%%

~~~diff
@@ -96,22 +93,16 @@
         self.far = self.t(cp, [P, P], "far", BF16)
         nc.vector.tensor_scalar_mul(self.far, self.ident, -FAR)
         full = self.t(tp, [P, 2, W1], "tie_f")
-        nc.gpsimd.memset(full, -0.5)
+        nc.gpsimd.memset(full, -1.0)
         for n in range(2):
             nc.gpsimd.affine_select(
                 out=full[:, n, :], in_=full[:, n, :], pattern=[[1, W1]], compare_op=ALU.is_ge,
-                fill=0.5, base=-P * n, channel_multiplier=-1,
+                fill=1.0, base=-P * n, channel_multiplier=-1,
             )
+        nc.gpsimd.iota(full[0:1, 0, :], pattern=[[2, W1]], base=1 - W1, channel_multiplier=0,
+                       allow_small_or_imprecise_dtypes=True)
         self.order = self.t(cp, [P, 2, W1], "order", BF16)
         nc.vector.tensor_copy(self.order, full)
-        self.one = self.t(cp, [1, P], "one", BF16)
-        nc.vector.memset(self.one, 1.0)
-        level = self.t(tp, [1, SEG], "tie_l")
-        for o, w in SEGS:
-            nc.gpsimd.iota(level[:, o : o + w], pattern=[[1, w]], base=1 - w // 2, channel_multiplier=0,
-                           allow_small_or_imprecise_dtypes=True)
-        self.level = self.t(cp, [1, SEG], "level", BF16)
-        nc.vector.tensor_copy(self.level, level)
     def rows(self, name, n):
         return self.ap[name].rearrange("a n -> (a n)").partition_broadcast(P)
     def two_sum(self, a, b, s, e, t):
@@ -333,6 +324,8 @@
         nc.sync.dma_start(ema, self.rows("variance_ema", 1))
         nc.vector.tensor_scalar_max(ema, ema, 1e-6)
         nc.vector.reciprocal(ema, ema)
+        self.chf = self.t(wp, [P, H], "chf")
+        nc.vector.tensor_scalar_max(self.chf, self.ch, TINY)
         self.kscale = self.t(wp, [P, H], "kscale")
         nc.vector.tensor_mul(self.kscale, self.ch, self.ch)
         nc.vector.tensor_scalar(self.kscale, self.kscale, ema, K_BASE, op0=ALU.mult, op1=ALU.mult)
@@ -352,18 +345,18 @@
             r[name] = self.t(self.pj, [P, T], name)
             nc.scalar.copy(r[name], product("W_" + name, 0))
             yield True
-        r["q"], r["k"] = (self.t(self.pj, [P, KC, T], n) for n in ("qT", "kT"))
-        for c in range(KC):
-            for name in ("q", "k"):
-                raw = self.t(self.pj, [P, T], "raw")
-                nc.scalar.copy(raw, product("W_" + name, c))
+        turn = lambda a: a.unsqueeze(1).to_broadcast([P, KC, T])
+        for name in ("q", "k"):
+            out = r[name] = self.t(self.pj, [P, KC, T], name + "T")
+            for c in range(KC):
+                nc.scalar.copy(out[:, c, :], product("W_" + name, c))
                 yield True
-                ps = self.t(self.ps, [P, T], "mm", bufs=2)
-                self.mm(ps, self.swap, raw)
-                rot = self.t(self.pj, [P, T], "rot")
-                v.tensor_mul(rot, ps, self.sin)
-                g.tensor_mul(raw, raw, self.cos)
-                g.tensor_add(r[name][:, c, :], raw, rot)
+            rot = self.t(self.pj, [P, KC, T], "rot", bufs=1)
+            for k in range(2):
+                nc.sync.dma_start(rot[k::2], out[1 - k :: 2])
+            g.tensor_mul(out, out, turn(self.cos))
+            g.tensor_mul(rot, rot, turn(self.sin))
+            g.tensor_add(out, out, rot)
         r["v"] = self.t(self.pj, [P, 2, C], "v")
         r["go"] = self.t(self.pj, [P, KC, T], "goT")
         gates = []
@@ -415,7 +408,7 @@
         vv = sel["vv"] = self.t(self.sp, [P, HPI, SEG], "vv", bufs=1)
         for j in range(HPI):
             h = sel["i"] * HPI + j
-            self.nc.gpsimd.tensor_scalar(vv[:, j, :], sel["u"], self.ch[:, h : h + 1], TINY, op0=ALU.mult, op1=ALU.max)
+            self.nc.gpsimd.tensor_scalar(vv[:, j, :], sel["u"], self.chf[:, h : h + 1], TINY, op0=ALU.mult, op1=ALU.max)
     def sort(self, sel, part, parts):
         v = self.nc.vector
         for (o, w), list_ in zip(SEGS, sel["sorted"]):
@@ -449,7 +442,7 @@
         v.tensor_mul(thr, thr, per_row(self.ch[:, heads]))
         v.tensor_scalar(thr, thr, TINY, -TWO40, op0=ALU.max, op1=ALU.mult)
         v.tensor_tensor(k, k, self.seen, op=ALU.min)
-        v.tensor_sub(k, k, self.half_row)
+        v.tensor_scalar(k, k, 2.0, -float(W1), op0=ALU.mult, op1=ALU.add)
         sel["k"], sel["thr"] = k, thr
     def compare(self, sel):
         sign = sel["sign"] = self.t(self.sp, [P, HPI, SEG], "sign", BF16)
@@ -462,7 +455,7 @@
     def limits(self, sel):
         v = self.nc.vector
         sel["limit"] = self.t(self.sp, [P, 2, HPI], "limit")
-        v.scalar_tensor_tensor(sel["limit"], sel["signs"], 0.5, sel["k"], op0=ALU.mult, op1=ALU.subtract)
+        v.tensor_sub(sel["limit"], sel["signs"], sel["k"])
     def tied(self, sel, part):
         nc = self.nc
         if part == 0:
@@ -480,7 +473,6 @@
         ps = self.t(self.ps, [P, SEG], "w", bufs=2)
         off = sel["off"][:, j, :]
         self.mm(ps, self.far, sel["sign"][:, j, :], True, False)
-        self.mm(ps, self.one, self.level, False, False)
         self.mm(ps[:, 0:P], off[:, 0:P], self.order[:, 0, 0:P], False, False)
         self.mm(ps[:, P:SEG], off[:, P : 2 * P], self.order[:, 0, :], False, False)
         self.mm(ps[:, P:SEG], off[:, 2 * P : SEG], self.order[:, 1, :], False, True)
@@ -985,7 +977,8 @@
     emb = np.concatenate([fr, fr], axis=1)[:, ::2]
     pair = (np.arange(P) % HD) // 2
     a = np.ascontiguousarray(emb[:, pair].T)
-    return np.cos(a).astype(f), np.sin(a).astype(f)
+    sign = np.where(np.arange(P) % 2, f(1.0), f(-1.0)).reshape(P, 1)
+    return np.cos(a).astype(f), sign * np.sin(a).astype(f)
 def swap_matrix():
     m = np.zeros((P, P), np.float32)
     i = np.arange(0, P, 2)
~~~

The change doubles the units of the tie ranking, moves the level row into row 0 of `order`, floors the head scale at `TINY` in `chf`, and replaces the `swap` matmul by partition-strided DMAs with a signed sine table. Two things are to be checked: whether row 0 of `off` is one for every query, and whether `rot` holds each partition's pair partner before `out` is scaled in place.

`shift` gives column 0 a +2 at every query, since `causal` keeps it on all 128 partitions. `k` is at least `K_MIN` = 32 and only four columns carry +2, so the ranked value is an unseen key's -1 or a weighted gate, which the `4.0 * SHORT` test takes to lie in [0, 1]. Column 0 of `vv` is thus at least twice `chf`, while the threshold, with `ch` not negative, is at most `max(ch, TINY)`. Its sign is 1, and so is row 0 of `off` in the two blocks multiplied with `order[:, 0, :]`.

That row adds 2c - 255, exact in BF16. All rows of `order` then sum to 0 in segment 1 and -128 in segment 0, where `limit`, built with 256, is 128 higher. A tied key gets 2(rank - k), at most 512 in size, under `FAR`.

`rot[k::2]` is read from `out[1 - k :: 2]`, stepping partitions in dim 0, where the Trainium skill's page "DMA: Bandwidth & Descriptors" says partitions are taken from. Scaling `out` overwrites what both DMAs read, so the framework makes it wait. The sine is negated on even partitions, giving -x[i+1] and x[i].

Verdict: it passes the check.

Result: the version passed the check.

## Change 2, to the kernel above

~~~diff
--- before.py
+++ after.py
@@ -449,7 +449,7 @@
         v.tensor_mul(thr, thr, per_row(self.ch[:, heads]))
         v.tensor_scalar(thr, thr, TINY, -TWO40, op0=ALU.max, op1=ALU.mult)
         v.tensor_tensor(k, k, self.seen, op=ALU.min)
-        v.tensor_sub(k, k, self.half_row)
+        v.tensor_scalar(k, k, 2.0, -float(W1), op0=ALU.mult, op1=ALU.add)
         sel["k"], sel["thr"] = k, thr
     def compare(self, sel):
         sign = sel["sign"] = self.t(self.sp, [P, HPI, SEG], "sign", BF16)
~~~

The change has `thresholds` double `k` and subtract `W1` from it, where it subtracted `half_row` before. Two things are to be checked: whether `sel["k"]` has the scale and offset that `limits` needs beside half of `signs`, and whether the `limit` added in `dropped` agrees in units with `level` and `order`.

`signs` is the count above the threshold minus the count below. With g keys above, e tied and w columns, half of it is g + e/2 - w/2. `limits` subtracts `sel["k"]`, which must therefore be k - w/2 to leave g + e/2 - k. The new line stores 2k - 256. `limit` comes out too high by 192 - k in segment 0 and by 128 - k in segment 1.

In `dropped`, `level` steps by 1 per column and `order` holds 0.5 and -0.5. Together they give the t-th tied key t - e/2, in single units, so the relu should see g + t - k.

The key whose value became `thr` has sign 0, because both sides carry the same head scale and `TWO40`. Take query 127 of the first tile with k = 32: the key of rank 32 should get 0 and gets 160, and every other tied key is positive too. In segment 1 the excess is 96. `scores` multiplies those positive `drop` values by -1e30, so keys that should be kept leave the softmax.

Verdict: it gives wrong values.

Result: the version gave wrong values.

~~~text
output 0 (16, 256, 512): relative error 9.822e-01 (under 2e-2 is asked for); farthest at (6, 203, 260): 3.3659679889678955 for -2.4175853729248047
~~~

%%

> **What you are asked to do**: Take every line from the records above that has the word "sine" and copy it.

> **Answer box**:
The change doubles the units of the tie ranking, moves the level row into row 0 of `order`, floors the head scale at `TINY` in `chf`, and replaces the `swap` matmul by partition-strided DMAs with a signed sine table. Two things are to be checked: whether row 0 of `off` is one for every query, and whether `rot` holds each partition's pair partner before `out` is scaled in place.
`rot[k::2]` is read from `out[1 - k :: 2]`, stepping partitions in dim 0, where the Trainium skill's page "DMA: Bandwidth & Descriptors" says partitions are taken from. Scaling `out` overwrites what both DMAs read, so the framework makes it wait. The sine is negated on even partitions, giving -x[i+1] and x[i].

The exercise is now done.